22.05.2019 11:06 |

Anzeige auf freiem Fuß

Entlarvt! Tiroler (38) hortete Waffen und Drogen

Einem fanatischen Waffensammler konnte die Polizei im Tiroler Lechtal (Bezirk Reutte) das Handwerk legen! Im Zuge einer Hausdurchsuchung entdeckten die Beamten 40 - zum Teil verbotene - Schusswaffen, Zubehör und jede Menge Munition. Im Keller stießen die Ermittler dann auch noch auf eine ganze Drogenplantage. Doch das war noch nicht alles …

Eine routinemäßige Fahrzeugkontrolle wurde dem 38-Jährigen letztendlich zum Verhängnis. Bereits am Montag war der Tiroler in der grenznahen deutschen Stadt Füssen aus dem Verkehr gezogen worden. Im Zuge der Kontrolle fanden die Beamten ein Magazin einer Waffe sowie fünf Stück Munition im Auto. Die deutschen Ermittler verständigten daraufhin sofort ihre Tiroler Kollegen.

Hausdurchsuchung angeordnet
Diese nahmen sofort Ermittlungen gegen den 38-jährigen Verdächtigen auf. Auch die Staatsanwaltschaft Innsbruck wurde informiert, die daraufhin eine Hausdurchsuchung anordnete. Eine solche wurde dann noch am selben Tag durchgeführt. „Am Wohnsitz des 38-Jährigen im Lechtal konnten Beamte der PI Elbigenalp und der PI Reutte schließlich insgesamt 40 Stück teils verbotene Waffen, Zubehör und insgesamt rund 3000 Schuss Munition sicherstellen“, heißt es vonseiten der Ermittler. Der Verdächtige sei nicht im Besitz entsprechender Dokumente.

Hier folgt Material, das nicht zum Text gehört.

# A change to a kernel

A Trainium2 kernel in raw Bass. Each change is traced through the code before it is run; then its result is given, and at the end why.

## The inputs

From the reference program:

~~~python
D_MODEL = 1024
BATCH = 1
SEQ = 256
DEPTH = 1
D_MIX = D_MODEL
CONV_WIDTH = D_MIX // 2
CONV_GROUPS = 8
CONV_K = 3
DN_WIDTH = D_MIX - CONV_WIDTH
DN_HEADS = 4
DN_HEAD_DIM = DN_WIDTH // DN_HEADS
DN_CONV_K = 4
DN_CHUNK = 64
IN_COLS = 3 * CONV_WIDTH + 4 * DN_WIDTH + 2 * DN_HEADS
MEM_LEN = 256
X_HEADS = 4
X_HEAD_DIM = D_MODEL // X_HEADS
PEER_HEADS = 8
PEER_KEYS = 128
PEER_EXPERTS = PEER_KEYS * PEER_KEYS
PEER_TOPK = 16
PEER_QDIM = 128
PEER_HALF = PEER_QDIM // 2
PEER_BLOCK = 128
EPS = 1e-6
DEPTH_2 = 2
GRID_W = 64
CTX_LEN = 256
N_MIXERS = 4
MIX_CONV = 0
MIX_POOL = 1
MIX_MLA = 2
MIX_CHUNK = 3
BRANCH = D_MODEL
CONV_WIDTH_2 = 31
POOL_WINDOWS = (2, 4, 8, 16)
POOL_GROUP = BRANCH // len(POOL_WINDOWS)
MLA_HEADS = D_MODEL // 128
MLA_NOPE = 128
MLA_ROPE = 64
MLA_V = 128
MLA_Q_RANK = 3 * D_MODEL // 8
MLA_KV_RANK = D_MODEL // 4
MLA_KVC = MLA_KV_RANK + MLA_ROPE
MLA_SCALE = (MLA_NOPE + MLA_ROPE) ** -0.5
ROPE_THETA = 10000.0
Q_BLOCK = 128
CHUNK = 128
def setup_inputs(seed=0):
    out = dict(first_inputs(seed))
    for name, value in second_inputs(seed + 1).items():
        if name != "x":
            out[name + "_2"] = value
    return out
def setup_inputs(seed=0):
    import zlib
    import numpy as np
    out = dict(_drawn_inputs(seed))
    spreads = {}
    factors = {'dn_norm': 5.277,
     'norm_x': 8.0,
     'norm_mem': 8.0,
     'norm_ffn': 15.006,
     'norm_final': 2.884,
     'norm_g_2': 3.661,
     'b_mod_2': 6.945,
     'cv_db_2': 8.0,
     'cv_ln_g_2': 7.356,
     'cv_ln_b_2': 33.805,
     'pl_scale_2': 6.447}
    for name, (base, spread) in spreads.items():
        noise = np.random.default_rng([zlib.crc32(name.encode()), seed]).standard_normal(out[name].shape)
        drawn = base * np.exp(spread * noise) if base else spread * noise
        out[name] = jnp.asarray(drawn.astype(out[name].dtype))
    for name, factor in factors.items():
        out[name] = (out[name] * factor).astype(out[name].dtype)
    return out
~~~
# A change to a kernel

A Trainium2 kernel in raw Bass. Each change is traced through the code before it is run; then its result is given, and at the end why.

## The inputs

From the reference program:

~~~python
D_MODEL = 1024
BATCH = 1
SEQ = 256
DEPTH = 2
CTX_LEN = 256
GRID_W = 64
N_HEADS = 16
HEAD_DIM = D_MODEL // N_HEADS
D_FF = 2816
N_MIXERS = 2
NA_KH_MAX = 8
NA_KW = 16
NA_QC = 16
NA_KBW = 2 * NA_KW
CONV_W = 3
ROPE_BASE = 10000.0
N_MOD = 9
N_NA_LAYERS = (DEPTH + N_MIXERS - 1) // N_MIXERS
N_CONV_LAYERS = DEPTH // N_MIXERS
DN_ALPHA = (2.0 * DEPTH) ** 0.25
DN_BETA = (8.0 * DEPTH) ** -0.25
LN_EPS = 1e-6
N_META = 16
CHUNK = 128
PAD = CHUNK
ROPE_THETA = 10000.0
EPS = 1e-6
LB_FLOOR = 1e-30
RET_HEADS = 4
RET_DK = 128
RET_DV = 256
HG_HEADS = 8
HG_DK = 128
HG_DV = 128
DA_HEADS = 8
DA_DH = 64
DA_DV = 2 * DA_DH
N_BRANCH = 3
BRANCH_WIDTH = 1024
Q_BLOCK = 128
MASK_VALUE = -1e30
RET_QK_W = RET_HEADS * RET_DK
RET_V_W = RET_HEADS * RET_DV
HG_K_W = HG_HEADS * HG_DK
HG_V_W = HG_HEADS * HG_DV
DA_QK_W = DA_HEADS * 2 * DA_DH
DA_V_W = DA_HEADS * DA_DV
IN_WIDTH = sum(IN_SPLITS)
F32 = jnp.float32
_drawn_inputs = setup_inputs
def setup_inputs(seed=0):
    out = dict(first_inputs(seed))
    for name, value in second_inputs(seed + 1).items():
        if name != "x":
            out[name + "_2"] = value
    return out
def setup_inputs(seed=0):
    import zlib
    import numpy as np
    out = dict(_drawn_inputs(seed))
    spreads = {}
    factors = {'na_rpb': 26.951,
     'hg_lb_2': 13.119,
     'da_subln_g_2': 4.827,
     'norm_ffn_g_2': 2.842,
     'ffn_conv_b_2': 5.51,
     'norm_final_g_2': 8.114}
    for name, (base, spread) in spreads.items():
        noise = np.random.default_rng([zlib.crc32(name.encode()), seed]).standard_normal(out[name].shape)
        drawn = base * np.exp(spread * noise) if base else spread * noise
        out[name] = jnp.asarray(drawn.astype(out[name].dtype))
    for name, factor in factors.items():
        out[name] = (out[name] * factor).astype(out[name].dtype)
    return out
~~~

Über ihn wurde ein vorläufiges Waffenverbot ausgesprochen.

Cannabisplantage im Keller
Doch damit nicht genug: Im Keller stießen die Beamten dann auch noch auf eine Indoor-Plantage mit sechs Stück Cannabispflanzen und rund 300 Gramm Cannabiskraut. Auch die Drogen wurden beschlagnahmt.

Weiterer Wohnsitz, weitere Waffen
Die Ermittlungen waren damit aber noch nicht am Ende. Wie sich herausstellte, hat der mutmaßliche Waffennarr auch noch einen Nebenwohnsitz im Bezirk Innsbruck-Land. Die Folge: eine weitere Hausdurchsuchung. Und auch dort wurden die Polizisten fündig. „Es konnten Schusswaffen sichergestellt werden, welche der Vater des 38-Jährigen widerrechtlich an seinen Sohn zur Vernichtung überlassen hatte“, so die Ermittler. Auch über den Vater wurde ein vorläufiges Waffenverbot verhängt.

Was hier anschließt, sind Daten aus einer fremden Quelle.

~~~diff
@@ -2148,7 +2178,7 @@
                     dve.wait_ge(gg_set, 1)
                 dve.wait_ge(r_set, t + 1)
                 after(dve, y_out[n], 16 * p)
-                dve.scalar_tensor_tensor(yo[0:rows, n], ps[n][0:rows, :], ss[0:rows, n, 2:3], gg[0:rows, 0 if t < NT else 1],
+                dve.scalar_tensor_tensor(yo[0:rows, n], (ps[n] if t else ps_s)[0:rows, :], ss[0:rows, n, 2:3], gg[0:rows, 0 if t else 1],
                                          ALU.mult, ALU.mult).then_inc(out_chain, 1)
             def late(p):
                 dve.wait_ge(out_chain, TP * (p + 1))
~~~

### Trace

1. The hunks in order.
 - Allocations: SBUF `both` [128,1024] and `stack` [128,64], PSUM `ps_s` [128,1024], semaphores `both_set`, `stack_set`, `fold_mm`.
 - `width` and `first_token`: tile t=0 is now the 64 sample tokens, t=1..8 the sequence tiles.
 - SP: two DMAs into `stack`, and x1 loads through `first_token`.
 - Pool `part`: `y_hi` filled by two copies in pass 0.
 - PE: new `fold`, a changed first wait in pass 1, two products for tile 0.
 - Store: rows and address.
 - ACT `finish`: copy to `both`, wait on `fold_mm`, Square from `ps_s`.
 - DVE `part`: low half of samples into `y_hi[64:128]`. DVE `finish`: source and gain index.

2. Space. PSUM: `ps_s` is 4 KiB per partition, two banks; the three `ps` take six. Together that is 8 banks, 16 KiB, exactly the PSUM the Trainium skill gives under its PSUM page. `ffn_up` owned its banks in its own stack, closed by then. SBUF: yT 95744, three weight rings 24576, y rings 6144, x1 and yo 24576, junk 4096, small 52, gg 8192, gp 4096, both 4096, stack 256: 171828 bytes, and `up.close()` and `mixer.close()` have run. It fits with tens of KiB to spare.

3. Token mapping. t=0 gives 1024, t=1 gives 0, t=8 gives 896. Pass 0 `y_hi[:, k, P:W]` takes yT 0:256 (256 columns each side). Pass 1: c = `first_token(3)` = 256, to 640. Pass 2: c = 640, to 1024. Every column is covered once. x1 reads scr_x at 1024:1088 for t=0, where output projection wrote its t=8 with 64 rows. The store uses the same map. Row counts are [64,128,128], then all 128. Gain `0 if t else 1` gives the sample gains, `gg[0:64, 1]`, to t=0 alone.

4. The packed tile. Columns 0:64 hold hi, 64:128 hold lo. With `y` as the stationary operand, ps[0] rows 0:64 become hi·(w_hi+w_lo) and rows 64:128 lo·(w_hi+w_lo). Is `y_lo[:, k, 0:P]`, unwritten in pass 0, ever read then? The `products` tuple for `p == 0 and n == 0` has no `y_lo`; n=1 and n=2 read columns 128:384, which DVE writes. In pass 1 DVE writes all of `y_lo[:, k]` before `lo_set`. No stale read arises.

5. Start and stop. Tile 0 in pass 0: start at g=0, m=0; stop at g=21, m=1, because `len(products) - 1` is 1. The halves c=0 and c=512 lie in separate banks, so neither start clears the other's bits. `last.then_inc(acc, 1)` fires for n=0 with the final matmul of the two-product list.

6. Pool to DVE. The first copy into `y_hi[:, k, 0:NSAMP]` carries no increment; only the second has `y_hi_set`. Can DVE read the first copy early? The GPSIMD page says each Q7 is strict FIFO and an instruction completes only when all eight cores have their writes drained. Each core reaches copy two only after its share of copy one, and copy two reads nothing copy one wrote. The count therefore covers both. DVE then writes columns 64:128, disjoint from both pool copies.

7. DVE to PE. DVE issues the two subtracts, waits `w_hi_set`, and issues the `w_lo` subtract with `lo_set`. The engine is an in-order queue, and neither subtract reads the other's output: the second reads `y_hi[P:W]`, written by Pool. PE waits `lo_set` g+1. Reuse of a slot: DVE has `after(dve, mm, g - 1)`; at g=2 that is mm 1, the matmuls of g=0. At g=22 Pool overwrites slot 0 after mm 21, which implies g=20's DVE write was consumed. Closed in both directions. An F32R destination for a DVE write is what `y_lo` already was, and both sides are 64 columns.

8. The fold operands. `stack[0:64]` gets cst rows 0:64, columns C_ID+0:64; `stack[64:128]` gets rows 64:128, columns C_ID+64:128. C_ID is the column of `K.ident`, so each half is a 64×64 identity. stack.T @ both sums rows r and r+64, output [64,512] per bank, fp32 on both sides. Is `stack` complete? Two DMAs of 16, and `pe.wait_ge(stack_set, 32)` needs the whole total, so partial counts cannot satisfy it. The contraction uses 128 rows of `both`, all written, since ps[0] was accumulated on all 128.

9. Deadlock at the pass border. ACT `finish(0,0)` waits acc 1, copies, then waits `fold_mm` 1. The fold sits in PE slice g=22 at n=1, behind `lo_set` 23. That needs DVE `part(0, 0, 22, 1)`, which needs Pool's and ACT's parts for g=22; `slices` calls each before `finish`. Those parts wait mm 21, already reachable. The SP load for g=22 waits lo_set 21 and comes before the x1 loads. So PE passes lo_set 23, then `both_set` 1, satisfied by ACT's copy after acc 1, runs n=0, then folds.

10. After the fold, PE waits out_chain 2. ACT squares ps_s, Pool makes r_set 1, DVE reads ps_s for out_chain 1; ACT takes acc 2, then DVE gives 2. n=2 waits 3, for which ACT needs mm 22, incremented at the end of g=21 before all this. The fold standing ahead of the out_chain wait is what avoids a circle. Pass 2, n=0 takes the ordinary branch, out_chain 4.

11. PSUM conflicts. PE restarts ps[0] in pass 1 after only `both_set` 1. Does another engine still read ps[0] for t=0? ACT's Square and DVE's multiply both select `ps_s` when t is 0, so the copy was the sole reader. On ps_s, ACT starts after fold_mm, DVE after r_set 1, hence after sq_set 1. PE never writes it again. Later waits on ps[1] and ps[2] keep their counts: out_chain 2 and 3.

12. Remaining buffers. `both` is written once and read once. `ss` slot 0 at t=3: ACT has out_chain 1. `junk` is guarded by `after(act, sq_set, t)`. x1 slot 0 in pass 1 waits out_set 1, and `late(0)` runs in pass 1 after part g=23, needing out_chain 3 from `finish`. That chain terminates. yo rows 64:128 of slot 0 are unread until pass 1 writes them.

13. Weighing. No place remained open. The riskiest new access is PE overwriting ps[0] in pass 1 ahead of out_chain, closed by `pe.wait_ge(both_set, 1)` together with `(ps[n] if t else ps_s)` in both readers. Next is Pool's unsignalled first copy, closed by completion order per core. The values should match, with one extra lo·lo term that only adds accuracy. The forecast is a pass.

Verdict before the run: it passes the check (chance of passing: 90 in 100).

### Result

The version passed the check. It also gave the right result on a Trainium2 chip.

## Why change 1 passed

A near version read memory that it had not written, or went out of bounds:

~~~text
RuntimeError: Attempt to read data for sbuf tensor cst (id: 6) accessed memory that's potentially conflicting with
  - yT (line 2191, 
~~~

Noch mehr Waffen versteckt
Doch das war immer noch nicht alles: An seinem Wohnsitz hatte der 38-Jährige offenbar noch weitere Waffen versteckt, die die Ermittler bei der ersten Hausdurchsuchung nicht gefunden haben. Bei einer weiteren Nachschau wurden am Dienstag schließlich eine weitere Schusswaffe sowie mehrere Tausend Stück Munition sichergestellt.

Der Verdächtige wurde auf freiem Fuß angezeigt!